1. What
doctors are covered by the medical plans?
A. The
Nelson Trust has selected Premera Blue Cross as your medical plan service
provider. Premera offers you access to a large provider network. The plan provides higher benefits when you
see a provider in the PPO network. To locate a PPO provider please refer to
Premera’s website for the most current list of PPO providers.
2. What
dentists are covered by the dental plans?
A. The Plan
makes Moda Health available to you for receiving dental benefits. To locate a
participating dentist in the Moda Health network, please refer to the Moda
website for the most current listing .
3. Are my
dependents covered under my plan?
A. Qualified
Dependents covered under the Plan include:
Your spouse; the person you legally marry under state law,
your (a) dependent children under 26 years of age, and (b) your unmarried dependent
children up to any age provided they are mentally or physically incapacitated
and incapable of self-support continuously since their 19th birthday. The term
"children" includes your natural children, step-children, adopted
children, children placed for adoption, other children dependent upon you for
support, or children who are alternate recipients under a Qualified Medical
Child Support Order.
4. How do I
file a claim?
A. When you
receive care, your doctor's office usually takes care of filing your claim.
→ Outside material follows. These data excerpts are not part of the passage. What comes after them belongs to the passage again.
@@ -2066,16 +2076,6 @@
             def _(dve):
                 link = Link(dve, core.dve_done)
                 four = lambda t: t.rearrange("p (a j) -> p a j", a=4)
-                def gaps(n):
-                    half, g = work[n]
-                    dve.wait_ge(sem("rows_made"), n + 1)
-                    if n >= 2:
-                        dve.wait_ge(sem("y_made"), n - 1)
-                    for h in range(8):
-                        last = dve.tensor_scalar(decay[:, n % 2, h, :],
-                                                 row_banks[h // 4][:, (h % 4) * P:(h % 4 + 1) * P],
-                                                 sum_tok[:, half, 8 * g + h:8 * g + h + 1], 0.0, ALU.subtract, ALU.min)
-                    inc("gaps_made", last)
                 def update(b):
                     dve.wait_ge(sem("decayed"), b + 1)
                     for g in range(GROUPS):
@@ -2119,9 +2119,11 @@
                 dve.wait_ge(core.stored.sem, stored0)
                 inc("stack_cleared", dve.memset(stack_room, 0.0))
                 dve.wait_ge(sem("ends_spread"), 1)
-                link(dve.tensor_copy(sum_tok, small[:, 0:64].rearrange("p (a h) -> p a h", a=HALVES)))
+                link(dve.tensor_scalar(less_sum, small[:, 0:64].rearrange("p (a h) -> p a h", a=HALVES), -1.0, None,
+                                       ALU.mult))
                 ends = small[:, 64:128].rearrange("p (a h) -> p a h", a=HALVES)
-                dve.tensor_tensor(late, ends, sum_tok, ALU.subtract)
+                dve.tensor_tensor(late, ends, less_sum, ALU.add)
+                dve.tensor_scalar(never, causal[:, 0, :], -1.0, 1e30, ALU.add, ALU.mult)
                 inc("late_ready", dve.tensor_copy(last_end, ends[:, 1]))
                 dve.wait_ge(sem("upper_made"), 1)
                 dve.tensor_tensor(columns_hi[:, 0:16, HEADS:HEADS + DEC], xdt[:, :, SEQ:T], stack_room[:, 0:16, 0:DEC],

However, to ensure your claim is sent to the proper address you must show your
doctor's receptionist or billing department your ID card.
It is important that you ask that they update their computer
records with the claim address information shown on the back of the ID card.
If your provider bills you directly, you'll need to submit
that bill to the carrier for processing.
5. How do I
get a replacement ID card?
A. You may request a replacement ID card by contacting the carrier:
Medical ID card contact Premera
Prescription ID card contact Premera
Dental ID Card contact Moda Health
You do not need an ID card for VSP
You can also contact the Trust Administrator via the Contact Us tab at the top of this page or by calling (800) 811-8853.
6. If I lose
active employee coverage due to reduction of hours, lay-off, leave of absence,
disability, termination or retirement, can I continue health coverage for
myself and family?
A. Yes, you
will be provided the option to continue health coverage for yourself and/or
your dependents under the Active Employee Plan or the Retiree Plan if you pay
the applicable cost of the coverage.
7. How and
when should I apply for retire HealthCare?
A. You
should contact the Trust Administrator 60-90 days prior to your planned
retirement date to see if you qualify for Retiree coverage under the Trust.